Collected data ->

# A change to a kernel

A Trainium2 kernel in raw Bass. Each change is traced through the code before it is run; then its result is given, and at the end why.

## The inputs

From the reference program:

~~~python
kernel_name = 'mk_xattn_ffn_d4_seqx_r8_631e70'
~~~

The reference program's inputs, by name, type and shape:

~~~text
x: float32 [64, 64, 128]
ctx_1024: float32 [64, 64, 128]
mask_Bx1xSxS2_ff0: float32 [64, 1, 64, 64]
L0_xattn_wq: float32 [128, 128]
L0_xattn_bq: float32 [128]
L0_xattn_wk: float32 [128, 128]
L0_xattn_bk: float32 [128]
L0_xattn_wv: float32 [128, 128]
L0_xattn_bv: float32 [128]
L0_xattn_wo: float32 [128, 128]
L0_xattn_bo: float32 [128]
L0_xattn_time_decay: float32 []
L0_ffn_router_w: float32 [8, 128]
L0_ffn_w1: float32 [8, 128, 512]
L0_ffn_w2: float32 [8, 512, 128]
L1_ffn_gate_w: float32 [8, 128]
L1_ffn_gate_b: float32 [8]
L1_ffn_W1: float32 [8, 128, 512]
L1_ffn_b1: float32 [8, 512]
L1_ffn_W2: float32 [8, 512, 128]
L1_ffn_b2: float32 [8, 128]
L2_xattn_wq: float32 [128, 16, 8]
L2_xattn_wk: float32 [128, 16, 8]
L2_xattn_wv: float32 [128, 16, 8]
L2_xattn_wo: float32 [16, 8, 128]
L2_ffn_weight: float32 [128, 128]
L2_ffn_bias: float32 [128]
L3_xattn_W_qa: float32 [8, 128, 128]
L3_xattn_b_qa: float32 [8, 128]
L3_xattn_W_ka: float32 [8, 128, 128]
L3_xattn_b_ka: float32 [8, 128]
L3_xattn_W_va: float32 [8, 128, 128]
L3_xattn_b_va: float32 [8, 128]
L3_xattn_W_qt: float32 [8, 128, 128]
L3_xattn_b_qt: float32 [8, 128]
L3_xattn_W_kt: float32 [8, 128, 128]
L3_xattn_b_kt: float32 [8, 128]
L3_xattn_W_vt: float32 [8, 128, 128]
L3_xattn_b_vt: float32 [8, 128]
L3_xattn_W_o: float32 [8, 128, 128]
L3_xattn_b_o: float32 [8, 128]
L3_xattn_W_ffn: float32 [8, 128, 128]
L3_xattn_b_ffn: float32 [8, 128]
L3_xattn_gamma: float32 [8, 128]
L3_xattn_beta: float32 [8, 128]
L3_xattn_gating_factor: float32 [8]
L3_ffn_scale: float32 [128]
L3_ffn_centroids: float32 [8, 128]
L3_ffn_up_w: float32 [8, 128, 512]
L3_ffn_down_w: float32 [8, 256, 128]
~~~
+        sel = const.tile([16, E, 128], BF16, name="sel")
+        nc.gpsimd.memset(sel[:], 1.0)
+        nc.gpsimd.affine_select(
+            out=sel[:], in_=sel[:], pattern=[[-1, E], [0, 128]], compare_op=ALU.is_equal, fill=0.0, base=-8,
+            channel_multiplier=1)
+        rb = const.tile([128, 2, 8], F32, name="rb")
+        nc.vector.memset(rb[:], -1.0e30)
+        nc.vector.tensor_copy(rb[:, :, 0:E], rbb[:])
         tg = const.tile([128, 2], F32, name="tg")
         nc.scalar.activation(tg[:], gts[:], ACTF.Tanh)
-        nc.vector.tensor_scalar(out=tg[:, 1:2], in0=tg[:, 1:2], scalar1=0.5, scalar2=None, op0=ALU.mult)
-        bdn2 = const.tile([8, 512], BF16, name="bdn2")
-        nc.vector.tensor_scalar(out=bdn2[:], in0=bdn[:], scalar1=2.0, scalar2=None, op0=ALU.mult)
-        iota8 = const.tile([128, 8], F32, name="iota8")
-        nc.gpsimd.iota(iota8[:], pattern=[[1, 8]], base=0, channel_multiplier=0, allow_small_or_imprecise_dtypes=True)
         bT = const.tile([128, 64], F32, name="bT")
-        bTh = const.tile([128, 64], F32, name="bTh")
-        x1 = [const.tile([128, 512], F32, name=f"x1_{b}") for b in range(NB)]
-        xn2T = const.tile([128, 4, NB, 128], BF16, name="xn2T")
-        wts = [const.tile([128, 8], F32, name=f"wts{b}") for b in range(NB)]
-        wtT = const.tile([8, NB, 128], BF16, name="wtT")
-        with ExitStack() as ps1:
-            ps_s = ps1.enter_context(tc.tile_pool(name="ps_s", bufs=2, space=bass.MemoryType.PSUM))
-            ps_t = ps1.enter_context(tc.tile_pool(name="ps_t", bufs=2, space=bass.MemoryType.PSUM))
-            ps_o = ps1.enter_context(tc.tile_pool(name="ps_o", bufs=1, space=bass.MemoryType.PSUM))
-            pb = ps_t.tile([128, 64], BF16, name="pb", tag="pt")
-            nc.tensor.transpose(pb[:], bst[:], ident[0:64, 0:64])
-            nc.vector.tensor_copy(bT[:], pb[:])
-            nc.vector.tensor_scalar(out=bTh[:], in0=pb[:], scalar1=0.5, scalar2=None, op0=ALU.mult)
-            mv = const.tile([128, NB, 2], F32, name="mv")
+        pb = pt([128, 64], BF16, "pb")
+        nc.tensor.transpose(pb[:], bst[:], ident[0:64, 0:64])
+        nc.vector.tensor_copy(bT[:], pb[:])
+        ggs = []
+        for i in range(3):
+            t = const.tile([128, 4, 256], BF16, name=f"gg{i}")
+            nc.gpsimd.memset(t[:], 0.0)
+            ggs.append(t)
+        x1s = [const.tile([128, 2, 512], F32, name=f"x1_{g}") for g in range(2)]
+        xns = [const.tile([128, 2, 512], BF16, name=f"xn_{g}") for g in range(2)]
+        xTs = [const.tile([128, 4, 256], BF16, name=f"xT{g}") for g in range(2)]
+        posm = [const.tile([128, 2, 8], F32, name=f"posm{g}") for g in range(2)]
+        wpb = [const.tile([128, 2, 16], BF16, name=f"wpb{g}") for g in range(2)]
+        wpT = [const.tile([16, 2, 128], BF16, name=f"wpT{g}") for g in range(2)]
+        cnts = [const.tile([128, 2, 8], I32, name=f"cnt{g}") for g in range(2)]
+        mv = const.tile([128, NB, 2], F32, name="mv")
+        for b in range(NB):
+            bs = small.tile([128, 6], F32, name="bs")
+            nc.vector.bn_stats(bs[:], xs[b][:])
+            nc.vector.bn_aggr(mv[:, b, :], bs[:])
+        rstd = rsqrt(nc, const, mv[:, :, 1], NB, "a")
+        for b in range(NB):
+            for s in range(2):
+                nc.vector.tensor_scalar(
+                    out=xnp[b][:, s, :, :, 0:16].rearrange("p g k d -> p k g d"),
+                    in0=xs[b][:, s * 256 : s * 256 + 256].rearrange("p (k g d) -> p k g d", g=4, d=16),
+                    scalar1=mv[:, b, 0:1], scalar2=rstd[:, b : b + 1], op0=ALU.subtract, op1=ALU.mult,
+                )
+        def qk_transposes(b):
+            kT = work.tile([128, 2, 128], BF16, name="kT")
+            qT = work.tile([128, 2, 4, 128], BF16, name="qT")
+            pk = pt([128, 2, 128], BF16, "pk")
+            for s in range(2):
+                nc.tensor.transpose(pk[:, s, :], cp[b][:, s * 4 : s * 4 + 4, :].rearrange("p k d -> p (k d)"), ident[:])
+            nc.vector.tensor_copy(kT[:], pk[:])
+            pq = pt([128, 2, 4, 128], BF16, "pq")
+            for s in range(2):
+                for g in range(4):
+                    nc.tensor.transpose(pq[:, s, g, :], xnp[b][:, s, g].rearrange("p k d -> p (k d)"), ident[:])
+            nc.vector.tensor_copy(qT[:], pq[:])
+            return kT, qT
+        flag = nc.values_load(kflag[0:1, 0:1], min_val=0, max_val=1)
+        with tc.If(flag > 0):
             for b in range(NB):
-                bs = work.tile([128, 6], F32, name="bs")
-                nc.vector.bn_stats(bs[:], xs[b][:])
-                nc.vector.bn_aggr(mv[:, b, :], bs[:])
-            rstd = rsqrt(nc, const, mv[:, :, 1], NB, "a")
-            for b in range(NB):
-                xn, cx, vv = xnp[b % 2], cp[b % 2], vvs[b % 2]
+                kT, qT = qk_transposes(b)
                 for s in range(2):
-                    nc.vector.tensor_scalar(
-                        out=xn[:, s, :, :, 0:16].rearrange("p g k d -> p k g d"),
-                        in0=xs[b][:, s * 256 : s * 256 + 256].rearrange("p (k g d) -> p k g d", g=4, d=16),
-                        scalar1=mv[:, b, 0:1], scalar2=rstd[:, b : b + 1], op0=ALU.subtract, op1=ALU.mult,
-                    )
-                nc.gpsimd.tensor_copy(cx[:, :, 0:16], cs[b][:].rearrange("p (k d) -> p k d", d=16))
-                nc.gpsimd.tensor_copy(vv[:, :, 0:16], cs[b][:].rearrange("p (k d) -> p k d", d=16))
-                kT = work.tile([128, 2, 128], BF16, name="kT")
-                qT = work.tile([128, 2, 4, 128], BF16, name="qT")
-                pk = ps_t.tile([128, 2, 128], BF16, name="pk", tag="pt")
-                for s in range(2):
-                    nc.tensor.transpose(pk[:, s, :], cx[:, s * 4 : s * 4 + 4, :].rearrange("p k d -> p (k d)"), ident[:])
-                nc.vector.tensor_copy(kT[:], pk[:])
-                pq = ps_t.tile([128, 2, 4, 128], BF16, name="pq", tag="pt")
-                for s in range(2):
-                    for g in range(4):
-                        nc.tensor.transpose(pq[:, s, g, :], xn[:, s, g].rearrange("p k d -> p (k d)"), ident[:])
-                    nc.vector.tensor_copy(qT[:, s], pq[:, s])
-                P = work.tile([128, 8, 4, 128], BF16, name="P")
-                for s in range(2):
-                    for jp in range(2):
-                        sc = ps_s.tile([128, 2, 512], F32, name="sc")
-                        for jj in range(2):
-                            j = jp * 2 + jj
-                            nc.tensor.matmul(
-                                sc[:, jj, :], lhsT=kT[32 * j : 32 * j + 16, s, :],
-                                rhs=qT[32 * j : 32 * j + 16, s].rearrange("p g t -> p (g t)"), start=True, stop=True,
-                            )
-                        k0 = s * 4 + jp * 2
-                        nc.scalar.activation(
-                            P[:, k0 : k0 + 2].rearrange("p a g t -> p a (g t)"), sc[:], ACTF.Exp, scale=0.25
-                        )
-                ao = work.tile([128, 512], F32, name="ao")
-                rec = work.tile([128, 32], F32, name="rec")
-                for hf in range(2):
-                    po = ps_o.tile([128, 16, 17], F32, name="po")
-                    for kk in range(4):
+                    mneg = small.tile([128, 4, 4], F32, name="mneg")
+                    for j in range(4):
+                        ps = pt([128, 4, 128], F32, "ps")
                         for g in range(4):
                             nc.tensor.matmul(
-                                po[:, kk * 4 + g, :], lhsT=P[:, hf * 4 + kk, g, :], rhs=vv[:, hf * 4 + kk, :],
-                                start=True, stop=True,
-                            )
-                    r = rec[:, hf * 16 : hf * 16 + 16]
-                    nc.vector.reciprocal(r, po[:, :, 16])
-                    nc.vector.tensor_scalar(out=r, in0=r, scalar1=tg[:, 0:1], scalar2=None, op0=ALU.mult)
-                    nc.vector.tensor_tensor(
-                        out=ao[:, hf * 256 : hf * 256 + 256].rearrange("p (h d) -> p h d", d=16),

Activity ->
All that should be written out is the stretch of lines above between the one holding "L0_ffn_router_w: float32 [8, 128]" and the one holding "L3_ffn_centroids: float32 [8, 128]", inclusive, exactly as given.

Output for this task ->
L0_ffn_router_w: float32 [8, 128]
L0_ffn_w1: float32 [8, 128, 512]
L0_ffn_w2: float32 [8, 512, 128]
L1_ffn_gate_w: float32 [8, 128]
L1_ffn_gate_b: float32 [8]
L1_ffn_W1: float32 [8, 128, 512]
L1_ffn_b1: float32 [8, 512]
L1_ffn_W2: float32 [8, 512, 128]
L1_ffn_b2: float32 [8, 128]
L2_xattn_wq: float32 [128, 16, 8]
L2_xattn_wk: float32 [128, 16, 8]
L2_xattn_wv: float32 [128, 16, 8]
L2_xattn_wo: float32 [16, 8, 128]
L2_ffn_weight: float32 [128, 128]
L2_ffn_bias: float32 [128]
L3_xattn_W_qa: float32 [8, 128, 128]
L3_xattn_b_qa: float32 [8, 128]
L3_xattn_W_ka: float32 [8, 128, 128]
L3_xattn_b_ka: float32 [8, 128]
L3_xattn_W_va: float32 [8, 128, 128]
L3_xattn_b_va: float32 [8, 128]
L3_xattn_W_qt: float32 [8, 128, 128]
L3_xattn_b_qt: float32 [8, 128]
L3_xattn_W_kt: float32 [8, 128, 128]
L3_xattn_b_kt: float32 [8, 128]
L3_xattn_W_vt: float32 [8, 128, 128]
L3_xattn_b_vt: float32 [8, 128]
L3_xattn_W_o: float32 [8, 128, 128]
L3_xattn_b_o: float32 [8, 128]
L3_xattn_W_ffn: float32 [8, 128, 128]
L3_xattn_b_ffn: float32 [8, 128]
L3_xattn_gamma: float32 [8, 128]
L3_xattn_beta: float32 [8, 128]
L3_xattn_gating_factor: float32 [8]
L3_ffn_scale: float32 [128]
L3_ffn_centroids: float32 [8, 128]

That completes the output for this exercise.